▶ **Information supplied**
○ ○ ○ ○
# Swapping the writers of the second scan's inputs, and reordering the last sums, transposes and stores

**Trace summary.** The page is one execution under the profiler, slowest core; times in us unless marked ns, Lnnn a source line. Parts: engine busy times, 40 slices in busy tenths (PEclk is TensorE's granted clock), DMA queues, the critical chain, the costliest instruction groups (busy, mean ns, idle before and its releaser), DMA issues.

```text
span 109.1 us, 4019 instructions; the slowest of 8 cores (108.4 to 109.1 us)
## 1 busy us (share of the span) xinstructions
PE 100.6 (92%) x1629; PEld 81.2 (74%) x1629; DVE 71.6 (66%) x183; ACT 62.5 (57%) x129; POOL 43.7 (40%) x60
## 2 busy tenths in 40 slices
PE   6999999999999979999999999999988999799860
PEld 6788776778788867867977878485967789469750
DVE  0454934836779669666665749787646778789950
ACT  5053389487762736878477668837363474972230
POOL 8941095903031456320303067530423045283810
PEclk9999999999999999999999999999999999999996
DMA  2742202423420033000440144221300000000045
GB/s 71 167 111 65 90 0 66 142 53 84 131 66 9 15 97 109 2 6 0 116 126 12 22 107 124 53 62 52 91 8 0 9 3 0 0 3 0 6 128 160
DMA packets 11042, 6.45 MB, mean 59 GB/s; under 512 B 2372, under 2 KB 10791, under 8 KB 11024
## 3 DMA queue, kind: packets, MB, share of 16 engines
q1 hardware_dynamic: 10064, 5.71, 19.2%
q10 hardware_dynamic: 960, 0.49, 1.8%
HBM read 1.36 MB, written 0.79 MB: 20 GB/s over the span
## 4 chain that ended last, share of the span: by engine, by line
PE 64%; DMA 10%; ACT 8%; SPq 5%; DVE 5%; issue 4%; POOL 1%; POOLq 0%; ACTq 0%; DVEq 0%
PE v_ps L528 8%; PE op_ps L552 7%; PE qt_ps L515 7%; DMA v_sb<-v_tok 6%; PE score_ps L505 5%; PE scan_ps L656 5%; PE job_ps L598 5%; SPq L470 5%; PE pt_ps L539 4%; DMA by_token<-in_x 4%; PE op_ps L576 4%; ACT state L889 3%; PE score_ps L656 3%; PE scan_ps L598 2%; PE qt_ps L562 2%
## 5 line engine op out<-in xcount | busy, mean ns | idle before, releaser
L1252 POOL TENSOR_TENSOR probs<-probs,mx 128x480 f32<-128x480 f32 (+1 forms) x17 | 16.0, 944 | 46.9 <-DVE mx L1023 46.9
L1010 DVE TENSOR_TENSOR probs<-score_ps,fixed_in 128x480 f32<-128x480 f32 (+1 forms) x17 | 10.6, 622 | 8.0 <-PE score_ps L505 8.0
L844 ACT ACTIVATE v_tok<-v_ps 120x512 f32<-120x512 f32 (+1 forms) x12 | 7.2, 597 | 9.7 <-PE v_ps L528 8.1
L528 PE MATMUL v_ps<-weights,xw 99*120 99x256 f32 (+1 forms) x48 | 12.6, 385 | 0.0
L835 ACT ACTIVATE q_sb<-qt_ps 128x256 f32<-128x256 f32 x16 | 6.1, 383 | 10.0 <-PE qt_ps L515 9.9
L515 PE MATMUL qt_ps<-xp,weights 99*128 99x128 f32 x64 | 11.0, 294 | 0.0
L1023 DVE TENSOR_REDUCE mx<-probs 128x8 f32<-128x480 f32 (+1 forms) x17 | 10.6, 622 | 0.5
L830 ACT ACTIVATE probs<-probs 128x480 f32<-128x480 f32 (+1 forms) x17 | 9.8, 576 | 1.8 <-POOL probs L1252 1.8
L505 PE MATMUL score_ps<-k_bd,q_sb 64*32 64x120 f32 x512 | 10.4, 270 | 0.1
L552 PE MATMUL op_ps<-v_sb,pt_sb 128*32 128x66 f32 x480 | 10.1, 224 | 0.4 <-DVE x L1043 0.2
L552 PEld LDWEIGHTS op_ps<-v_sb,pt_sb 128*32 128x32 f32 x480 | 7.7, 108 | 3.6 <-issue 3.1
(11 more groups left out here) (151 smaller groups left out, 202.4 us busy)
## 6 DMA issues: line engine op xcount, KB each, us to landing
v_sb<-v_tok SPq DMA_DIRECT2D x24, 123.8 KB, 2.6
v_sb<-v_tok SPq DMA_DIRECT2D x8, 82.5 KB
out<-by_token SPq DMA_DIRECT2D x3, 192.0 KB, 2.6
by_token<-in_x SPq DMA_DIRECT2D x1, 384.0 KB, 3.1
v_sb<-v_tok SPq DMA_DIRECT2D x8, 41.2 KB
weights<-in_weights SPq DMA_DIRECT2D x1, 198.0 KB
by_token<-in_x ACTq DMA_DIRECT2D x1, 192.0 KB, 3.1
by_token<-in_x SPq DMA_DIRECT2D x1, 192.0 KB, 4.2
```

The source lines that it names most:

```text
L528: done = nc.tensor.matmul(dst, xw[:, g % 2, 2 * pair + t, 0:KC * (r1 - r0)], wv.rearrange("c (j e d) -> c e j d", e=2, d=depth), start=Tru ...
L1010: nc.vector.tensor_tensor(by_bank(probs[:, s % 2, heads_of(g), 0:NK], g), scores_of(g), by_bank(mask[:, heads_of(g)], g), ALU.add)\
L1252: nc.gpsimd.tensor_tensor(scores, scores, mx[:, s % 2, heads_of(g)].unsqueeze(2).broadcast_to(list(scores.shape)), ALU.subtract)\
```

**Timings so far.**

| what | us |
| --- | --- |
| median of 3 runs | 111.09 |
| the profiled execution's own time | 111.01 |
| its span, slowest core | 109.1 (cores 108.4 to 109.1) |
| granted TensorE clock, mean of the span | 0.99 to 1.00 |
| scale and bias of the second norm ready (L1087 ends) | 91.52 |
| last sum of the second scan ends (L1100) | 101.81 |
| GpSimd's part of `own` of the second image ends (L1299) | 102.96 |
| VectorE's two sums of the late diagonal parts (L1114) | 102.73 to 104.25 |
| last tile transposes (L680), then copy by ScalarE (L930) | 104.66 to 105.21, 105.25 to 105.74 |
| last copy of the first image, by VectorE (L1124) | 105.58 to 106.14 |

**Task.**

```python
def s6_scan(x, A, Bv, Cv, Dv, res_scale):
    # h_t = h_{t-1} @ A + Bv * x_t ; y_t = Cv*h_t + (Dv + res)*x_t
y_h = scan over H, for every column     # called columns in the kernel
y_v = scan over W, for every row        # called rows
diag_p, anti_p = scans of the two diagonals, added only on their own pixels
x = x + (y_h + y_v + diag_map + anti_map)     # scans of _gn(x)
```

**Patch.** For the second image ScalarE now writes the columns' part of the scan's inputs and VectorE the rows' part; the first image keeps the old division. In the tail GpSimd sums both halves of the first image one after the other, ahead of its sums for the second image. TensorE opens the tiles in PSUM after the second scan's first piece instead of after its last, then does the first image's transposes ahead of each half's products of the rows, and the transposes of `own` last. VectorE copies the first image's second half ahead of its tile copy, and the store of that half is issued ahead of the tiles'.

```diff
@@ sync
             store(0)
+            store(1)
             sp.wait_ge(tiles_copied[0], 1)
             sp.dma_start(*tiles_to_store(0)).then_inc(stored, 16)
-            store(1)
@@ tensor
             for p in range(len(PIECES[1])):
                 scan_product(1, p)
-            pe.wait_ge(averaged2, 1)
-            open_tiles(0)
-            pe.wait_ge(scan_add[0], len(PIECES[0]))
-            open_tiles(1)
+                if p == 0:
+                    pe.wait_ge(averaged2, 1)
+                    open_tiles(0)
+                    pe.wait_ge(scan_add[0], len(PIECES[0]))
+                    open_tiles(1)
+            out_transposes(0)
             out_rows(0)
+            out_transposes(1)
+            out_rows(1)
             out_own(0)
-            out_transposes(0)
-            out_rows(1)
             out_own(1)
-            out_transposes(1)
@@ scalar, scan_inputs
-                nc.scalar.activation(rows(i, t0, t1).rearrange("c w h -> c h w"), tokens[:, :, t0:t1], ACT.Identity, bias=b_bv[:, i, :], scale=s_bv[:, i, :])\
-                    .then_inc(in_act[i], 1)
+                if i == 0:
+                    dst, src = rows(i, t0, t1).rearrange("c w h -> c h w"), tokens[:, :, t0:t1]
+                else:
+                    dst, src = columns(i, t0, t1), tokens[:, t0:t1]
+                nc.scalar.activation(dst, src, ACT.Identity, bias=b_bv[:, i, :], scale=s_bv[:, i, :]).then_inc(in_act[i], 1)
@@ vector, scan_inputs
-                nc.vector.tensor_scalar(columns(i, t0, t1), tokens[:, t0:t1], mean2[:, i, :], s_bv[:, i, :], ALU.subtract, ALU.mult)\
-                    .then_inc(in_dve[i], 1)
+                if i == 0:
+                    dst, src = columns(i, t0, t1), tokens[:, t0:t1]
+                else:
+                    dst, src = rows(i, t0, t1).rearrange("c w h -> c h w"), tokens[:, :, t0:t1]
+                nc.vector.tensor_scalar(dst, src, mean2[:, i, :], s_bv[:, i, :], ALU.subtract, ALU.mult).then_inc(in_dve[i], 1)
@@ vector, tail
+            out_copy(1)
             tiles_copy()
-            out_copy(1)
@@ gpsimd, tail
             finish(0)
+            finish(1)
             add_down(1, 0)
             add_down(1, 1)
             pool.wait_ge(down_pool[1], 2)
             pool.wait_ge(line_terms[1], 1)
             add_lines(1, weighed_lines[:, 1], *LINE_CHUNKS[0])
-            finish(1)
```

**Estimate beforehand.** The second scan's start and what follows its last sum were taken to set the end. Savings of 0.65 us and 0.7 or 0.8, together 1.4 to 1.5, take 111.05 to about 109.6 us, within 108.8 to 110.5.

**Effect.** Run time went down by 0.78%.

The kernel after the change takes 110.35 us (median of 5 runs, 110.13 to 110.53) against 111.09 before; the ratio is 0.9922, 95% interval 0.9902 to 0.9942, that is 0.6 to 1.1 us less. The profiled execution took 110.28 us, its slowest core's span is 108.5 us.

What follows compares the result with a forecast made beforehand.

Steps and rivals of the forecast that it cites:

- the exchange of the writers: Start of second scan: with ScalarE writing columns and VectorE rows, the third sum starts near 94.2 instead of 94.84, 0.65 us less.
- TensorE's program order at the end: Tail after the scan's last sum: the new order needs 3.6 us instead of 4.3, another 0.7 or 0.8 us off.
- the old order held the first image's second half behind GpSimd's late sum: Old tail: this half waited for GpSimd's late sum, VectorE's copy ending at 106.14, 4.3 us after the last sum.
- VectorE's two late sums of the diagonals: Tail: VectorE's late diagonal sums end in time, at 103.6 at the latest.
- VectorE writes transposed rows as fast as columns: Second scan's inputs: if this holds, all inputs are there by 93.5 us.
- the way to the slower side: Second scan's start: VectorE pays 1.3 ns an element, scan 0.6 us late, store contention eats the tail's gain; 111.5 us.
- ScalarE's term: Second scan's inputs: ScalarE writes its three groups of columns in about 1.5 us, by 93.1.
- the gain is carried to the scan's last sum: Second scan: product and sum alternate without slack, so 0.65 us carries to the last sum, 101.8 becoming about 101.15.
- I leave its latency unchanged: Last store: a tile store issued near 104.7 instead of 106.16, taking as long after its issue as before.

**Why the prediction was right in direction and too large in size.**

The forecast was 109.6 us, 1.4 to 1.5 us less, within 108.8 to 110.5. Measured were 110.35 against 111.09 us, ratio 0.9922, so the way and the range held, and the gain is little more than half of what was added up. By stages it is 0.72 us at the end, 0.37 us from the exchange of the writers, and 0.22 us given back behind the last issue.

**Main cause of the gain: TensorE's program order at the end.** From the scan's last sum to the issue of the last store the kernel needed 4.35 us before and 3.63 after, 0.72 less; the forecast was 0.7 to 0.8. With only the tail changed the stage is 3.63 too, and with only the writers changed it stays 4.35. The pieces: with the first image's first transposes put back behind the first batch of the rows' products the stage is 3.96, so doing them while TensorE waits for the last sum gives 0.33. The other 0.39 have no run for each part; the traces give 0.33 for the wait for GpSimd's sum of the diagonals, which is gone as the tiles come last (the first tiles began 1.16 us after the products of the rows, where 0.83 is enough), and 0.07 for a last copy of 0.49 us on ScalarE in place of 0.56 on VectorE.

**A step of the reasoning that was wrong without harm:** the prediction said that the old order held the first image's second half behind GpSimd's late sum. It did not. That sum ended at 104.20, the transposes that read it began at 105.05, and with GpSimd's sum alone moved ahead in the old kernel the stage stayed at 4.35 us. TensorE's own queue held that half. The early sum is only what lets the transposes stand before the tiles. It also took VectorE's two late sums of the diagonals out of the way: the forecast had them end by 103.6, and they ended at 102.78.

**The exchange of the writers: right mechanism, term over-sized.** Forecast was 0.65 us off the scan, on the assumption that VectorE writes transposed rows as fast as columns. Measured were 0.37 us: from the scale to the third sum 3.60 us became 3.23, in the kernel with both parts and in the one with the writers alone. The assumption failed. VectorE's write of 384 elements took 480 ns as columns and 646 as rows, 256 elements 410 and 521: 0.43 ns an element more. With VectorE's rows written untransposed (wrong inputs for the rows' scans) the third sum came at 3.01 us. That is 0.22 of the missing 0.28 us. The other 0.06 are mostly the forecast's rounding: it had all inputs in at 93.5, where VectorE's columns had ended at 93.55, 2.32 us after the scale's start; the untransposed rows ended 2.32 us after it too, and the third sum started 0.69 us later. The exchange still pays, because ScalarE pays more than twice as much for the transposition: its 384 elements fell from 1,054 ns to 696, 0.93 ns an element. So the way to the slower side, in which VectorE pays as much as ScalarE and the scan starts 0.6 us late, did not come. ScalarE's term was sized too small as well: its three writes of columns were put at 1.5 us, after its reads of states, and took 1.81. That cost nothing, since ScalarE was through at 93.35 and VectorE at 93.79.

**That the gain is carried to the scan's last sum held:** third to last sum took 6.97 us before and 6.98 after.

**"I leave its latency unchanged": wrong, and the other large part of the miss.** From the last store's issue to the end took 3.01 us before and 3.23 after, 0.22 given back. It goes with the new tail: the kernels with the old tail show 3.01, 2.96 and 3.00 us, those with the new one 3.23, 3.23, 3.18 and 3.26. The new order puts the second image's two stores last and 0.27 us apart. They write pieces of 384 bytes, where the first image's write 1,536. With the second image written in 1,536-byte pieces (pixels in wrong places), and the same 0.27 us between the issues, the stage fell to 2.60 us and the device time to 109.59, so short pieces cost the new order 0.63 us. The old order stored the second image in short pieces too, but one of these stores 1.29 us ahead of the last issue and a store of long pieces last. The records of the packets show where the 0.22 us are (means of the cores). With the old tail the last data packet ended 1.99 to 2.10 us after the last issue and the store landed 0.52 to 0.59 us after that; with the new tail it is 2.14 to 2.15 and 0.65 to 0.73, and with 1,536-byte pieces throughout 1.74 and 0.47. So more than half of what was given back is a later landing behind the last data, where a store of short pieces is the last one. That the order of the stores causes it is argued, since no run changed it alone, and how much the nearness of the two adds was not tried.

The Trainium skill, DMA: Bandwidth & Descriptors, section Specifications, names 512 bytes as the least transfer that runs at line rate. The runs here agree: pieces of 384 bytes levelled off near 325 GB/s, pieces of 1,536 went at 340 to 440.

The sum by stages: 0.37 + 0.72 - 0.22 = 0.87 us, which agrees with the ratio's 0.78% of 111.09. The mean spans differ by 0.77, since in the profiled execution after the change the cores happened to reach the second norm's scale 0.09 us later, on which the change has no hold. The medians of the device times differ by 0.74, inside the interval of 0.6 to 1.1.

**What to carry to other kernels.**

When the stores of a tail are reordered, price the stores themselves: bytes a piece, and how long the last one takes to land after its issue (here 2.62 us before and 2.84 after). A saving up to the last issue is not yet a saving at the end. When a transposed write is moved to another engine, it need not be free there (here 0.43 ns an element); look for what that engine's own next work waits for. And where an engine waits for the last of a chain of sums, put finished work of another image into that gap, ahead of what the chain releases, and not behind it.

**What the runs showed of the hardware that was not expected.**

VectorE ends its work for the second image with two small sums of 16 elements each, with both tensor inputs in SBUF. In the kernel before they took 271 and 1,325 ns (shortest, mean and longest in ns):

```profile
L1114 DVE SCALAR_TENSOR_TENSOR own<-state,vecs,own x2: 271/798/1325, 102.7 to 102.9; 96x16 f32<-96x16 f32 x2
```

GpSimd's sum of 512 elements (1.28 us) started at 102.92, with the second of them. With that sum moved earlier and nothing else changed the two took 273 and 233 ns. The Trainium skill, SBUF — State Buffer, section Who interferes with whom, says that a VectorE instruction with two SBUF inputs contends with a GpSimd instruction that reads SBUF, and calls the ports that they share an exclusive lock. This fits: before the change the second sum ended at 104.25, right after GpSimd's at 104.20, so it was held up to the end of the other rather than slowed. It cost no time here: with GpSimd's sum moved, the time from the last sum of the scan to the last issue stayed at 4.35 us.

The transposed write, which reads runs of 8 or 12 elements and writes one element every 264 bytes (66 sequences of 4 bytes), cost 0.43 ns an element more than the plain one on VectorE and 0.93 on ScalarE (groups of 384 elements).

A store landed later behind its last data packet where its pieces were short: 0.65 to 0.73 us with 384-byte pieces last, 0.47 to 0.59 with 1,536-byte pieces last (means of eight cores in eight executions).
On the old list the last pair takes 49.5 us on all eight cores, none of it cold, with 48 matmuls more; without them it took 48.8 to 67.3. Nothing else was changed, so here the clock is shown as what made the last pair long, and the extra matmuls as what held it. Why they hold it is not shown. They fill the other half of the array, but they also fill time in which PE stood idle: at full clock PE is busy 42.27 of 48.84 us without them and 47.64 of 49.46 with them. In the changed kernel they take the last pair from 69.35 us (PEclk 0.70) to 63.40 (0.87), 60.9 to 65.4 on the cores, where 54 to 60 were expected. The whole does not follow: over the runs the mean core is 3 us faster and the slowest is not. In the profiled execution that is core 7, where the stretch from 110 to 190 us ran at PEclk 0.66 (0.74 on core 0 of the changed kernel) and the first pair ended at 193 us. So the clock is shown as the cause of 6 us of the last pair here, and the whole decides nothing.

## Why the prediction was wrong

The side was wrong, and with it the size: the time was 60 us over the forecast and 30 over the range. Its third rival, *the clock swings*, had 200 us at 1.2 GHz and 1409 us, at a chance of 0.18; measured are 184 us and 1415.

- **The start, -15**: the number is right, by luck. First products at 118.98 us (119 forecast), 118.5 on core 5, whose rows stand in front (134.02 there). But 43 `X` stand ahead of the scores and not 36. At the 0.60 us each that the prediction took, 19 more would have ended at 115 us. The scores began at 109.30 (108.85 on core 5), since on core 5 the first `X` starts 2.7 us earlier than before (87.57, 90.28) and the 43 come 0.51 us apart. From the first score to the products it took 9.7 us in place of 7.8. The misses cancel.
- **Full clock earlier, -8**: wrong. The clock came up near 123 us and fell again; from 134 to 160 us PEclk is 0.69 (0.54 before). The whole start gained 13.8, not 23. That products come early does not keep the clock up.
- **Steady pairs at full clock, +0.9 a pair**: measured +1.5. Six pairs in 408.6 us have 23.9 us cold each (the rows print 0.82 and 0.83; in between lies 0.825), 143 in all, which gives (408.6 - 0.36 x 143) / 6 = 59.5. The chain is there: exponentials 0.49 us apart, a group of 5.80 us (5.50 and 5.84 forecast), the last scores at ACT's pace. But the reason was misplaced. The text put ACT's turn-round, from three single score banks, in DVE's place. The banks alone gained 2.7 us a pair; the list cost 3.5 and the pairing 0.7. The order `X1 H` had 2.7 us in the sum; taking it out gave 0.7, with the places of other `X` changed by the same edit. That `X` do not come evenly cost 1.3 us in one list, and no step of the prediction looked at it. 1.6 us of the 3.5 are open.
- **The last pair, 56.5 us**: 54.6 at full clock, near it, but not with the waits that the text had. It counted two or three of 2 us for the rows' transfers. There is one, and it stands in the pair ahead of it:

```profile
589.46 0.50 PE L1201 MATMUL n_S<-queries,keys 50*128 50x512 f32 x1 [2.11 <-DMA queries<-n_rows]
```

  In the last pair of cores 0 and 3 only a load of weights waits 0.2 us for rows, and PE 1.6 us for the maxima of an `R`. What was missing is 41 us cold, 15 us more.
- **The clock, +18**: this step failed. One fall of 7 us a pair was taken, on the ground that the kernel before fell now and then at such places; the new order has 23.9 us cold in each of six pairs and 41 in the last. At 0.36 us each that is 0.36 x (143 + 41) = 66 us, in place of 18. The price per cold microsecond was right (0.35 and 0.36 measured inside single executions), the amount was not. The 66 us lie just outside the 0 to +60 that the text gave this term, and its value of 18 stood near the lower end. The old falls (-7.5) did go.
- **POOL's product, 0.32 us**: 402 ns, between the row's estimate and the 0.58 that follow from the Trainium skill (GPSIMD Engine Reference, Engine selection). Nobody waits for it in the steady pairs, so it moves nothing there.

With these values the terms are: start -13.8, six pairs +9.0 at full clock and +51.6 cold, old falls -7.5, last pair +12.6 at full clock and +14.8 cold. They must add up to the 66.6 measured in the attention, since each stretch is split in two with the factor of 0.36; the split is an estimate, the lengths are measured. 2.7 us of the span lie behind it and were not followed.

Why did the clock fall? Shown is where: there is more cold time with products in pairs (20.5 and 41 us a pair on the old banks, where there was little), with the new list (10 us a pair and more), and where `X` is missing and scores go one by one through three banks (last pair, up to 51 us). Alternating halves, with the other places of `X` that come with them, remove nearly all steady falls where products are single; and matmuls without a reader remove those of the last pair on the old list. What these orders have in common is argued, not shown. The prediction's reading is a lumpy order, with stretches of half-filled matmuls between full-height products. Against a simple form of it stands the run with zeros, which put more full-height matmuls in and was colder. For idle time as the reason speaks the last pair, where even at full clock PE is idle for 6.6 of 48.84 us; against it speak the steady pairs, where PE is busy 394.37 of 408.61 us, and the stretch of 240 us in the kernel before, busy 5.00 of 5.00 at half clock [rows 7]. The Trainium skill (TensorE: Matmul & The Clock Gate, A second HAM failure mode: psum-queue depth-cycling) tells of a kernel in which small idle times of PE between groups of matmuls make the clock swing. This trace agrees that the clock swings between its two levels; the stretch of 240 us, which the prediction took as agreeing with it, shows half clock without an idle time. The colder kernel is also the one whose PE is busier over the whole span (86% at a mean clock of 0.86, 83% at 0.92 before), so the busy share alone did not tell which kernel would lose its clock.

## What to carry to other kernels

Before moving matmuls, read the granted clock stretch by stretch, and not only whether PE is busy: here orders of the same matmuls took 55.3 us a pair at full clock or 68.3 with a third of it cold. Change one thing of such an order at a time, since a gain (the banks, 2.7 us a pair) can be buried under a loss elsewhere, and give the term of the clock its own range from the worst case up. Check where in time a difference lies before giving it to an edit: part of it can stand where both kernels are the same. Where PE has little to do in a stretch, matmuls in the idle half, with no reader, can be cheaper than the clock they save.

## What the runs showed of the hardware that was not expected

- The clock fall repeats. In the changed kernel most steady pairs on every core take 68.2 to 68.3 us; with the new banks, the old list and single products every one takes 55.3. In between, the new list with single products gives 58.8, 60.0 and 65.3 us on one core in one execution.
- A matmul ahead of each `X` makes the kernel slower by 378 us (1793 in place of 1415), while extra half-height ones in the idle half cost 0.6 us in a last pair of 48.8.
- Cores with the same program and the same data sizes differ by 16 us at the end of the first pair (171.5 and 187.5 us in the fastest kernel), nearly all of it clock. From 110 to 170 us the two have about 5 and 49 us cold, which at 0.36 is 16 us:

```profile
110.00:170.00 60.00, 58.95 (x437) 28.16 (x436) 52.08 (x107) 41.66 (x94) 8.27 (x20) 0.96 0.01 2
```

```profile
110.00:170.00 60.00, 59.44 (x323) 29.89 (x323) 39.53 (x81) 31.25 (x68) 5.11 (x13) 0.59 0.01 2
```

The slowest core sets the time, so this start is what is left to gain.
○ ○ ○ ○
▶ **Your objective**
The required answer is the exact run of lines above starting at the line with "On the old list the" and ending at the line with "- **Full clock", with both ends present.

▶ **Answer box**
On the old list the last pair takes 49.5 us on all eight cores, none of it cold, with 48 matmuls more; without them it took 48.8 to 67.3. Nothing else was changed, so here the clock is shown as what made the last pair long, and the extra matmuls as what held it. Why they hold it is not shown. They fill the other half of the array, but they also fill time in which PE stood idle: at full clock PE is busy 42.27 of 48.84 us without them and 47.64 of 49.46 with them. In the changed kernel they take the last pair from 69.35 us (PEclk 0.70) to 63.40 (0.87), 60.9 to 65.4 on the cores, where 54 to 60 were expected. The whole does not follow: over the runs the mean core is 3 us faster and the slowest is not. In the profiled execution that is core 7, where the stretch from 110 to 190 us ran at PEclk 0.66 (0.74 on core 0 of the changed kernel) and the first pair ended at 193 us. So the clock is shown as the cause of 6 us of the last pair here, and the whole decides nothing.

## Why the prediction was wrong

The side was wrong, and with it the size: the time was 60 us over the forecast and 30 over the range. Its third rival, *the clock swings*, had 200 us at 1.2 GHz and 1409 us, at a chance of 0.18; measured are 184 us and 1415.

- **The start, -15**: the number is right, by luck. First products at 118.98 us (119 forecast), 118.5 on core 5, whose rows stand in front (134.02 there). But 43 `X` stand ahead of the scores and not 36. At the 0.60 us each that the prediction took, 19 more would have ended at 115 us. The scores began at 109.30 (108.85 on core 5), since on core 5 the first `X` starts 2.7 us earlier than before (87.57, 90.28) and the 43 come 0.51 us apart. From the first score to the products it took 9.7 us in place of 7.8. The misses cancel.
- **Full clock earlier, -8**: wrong. The clock came up near 123 us and fell again; from 134 to 160 us PEclk is 0.69 (0.54 before). The whole start gained 13.8, not 23. That products come early does not keep the clock up.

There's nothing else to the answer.